Saturday, September 20, 2025

My Month of Bowie, day 20: 'Outside' (1995)

David Bowie's Outside is a record that'll really get under your skin.

The album: Outside (Virgin Records, 1995)

Fire walked with him.
My thoughts: Normally, when I review these David Bowie albums, my strategy is to do no research whatsoever. I just press play and hit the road. I generally listen to these albums while I go for a nice, long walk in the park. I've gotten a lot of steps in because of David this month.

But today, as I listened to his twentieth studio album, Outside, I realized something was definitely amiss. First of all, the album didn't end after 45 minutes or so, like David's albums usually do. None of the individual songs were really sticking in my head but just sort of blurring together. Also, there were more spoken interludes than ever, seemingly all of them done in funny voices. And when I glanced down at the track list, I noticed there were at least five tracks designated "Segue." All these horrible realities began to dawn on me. Oh, jesus, is this another concept album? With characters and a story and all that crap?

So I looked into it and, yeah, this is another one of those. David the theater kid strikes again. Outside has a subtitle, The Nathan Adler Diaries, and a sub-subtitle, A Hypercycle. Oh, good Christ! I just want some goddamned tunes; I don't want to go looking for clues. And if that's not bad enough, this thing goes on for 75 minutes! But this is the album that reunited David Bowie with Brian Eno, so there must be something valuable about it, right? Right?!

David went through many phases in his career, but this was one I forgot about: his Twin Peaks phase. I guess he was really into that show. He was even in the movie Twin Peaks: Fire Walk With Me (1992). It's now time for a confession. Although I consider myself a David Lynch fan and have seen pretty much all of his feature films, I've never gotten through even a single episode of Twin Peaks. I keep meaning to, but there's just too much of it. I don't have room in my life. I feel weirdly guilty about that.

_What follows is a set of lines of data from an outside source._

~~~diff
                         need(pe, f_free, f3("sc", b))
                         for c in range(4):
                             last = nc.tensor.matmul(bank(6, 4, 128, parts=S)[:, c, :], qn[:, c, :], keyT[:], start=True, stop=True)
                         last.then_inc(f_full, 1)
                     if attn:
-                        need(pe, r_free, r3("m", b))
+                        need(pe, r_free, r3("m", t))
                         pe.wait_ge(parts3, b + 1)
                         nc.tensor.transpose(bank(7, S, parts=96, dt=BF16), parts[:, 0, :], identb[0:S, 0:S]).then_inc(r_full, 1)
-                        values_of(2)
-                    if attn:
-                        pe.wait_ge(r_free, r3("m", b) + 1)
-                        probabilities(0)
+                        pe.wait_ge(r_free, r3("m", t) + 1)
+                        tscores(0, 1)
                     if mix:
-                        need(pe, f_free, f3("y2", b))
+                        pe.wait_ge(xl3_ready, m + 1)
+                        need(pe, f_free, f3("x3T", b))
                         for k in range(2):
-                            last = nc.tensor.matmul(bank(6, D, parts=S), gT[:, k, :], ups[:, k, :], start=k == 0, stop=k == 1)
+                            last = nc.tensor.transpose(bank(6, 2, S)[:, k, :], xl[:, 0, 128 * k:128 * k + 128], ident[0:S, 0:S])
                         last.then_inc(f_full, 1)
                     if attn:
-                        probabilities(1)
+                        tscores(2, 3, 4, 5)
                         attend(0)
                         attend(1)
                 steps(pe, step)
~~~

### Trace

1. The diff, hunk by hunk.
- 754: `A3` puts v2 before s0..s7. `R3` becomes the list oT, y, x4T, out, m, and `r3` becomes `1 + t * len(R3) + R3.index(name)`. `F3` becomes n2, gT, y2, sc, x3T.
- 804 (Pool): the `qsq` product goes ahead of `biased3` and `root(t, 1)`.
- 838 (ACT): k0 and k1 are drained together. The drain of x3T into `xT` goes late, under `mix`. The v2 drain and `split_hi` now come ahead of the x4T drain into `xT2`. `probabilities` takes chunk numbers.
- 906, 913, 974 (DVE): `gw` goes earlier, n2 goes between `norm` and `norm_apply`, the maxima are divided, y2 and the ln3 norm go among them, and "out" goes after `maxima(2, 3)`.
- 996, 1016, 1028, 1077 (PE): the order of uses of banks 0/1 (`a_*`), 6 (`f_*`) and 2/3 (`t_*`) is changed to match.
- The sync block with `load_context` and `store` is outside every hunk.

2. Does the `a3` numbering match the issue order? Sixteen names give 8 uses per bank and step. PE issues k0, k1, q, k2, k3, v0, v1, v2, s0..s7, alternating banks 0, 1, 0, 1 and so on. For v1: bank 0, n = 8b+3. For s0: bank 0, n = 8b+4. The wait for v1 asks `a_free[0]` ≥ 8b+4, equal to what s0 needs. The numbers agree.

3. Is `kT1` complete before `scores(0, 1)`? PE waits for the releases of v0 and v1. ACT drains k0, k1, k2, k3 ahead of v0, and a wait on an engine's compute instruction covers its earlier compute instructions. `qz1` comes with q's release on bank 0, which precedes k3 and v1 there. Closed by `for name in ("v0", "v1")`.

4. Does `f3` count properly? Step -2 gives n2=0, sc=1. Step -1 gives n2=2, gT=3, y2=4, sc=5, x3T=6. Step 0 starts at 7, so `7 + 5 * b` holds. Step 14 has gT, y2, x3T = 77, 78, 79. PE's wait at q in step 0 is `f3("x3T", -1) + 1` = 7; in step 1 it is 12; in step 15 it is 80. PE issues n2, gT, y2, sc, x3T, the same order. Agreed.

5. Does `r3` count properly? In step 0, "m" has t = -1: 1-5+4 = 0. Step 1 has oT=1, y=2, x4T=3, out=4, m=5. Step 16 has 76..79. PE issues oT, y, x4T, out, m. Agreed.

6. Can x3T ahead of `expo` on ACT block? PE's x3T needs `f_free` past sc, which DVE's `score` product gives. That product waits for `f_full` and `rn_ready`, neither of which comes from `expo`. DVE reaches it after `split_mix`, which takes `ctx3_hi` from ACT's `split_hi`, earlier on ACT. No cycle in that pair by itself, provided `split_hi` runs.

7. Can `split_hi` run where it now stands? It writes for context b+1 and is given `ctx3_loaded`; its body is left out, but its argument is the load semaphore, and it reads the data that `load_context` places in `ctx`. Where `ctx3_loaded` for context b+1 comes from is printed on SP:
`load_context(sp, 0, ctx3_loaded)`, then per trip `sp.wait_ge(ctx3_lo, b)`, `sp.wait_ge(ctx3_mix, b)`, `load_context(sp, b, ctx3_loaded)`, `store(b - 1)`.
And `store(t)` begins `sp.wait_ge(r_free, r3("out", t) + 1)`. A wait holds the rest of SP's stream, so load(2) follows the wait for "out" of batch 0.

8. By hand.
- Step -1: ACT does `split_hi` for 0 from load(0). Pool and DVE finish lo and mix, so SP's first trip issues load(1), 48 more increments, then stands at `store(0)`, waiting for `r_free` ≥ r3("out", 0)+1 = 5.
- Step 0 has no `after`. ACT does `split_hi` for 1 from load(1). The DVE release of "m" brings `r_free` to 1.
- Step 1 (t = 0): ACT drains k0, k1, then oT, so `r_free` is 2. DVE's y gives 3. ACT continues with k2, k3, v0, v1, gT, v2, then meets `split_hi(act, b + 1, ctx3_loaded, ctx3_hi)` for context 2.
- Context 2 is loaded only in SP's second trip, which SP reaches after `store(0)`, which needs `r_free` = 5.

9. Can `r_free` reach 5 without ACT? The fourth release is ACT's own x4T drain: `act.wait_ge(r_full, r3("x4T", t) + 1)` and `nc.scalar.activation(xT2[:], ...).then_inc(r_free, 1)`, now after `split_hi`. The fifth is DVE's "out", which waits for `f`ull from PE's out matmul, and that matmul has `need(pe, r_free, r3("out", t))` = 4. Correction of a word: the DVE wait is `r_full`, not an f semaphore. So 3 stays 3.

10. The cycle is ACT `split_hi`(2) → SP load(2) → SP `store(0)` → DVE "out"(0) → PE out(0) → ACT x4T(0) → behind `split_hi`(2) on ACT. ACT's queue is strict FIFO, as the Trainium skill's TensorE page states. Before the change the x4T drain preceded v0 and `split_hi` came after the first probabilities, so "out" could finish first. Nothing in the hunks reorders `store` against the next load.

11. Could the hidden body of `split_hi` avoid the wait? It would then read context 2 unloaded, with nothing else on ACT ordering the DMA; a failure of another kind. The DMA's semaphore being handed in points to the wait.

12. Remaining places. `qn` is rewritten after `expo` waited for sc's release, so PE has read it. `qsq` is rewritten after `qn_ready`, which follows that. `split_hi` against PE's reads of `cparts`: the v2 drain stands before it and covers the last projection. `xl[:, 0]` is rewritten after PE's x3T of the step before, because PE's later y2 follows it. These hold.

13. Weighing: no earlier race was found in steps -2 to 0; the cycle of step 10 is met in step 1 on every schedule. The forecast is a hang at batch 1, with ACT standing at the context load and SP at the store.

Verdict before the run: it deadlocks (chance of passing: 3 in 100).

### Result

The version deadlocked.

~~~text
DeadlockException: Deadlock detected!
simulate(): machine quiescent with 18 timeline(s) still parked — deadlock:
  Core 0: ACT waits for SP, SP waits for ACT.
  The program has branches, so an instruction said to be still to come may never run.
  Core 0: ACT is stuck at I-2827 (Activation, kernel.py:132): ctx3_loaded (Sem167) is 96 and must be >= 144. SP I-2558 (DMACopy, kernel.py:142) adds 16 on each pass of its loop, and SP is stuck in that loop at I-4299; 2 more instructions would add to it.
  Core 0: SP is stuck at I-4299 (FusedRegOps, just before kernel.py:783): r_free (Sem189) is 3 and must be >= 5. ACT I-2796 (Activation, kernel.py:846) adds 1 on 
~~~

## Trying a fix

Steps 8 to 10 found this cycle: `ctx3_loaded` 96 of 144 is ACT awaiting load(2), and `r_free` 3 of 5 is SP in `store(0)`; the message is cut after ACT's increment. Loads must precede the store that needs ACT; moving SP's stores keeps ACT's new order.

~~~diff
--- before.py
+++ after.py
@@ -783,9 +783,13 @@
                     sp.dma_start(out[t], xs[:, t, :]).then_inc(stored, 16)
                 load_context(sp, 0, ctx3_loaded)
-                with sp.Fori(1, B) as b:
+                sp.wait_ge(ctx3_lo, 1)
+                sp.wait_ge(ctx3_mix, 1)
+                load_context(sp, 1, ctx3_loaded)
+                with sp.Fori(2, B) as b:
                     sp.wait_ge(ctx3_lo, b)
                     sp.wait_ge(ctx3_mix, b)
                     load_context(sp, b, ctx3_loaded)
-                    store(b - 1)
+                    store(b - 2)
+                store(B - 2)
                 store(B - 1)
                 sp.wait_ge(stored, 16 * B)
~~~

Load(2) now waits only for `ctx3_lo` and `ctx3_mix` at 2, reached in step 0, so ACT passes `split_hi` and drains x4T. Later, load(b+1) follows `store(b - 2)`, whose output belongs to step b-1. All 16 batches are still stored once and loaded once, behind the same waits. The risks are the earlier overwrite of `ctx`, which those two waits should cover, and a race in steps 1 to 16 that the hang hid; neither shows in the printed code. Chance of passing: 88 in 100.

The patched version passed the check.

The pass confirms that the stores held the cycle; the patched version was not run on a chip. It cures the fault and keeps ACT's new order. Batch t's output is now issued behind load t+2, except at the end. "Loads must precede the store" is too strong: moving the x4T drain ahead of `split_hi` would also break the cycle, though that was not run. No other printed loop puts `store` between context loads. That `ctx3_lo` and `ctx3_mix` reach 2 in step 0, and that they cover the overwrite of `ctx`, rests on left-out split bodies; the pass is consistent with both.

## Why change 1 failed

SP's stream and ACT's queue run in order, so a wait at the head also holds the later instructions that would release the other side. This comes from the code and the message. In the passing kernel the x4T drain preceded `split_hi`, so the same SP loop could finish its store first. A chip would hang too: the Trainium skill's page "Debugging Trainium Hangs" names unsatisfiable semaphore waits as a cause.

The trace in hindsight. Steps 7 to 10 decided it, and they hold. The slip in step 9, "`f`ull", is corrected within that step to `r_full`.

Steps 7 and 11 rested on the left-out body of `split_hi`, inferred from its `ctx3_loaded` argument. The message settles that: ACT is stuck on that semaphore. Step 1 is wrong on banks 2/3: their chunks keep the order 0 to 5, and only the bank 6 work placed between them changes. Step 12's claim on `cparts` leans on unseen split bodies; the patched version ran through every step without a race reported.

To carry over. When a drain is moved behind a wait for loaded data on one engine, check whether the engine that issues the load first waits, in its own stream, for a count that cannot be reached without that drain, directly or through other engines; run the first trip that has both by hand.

Outside is not actually part of the Twin Peaks universe, but the album centers around a very Dale Cooper-sounding detective named Nathan Adler investigating the murder of a teenage girl named Baby Grace in a strange, fictional place called Oxford Town. Those spoken interludes I mentioned are monologues by eccentric townsfolk. Does all of this sound familiar? The album's cover, a smeary self-portrait of David Bowie, even looks like the iconic image of Laura Palmer's corpse. 

Wrapped in plastic: a side-by-side comparison of Twin Peaks and Outside.

Musically, Outside reminds me a lot of Nine Inch Nails' noise-rock epic The Downward Spiral (1994), except with weaker songs. And there are certain tracks (like the single "Hallo Spaceboy") that sound like they'd be on Tyler Durden's workout playlist. Which is remarkable because The Dust Brothers' landmark Fight Club soundtrack didn't come out until 1999. I guess what I'm driving at is that this album is very much of its time. You should listen to it on a Discman while drinking Surge outside a Blockbuster.

There's something paradoxical about David Bowie's career that I'm just realizing now, twenty albums into this project. He was so prone to experimentation, provocation, and self-indulgent oddness throughout his entire career that weirdness was his normalcy. What would be an anomaly in another artist's career—imagine if Bruce Springsteen had made this LP—is just another average Tuesday for David Bowie. After a while, the extraordinary becomes workaday. Do you suppose the Addams Family ever got bored of being the Addams Family?

You know what would have been a real experiment for David Bowie at this point in his career? An album of romantic ballads. Or a country album. That would have been daring.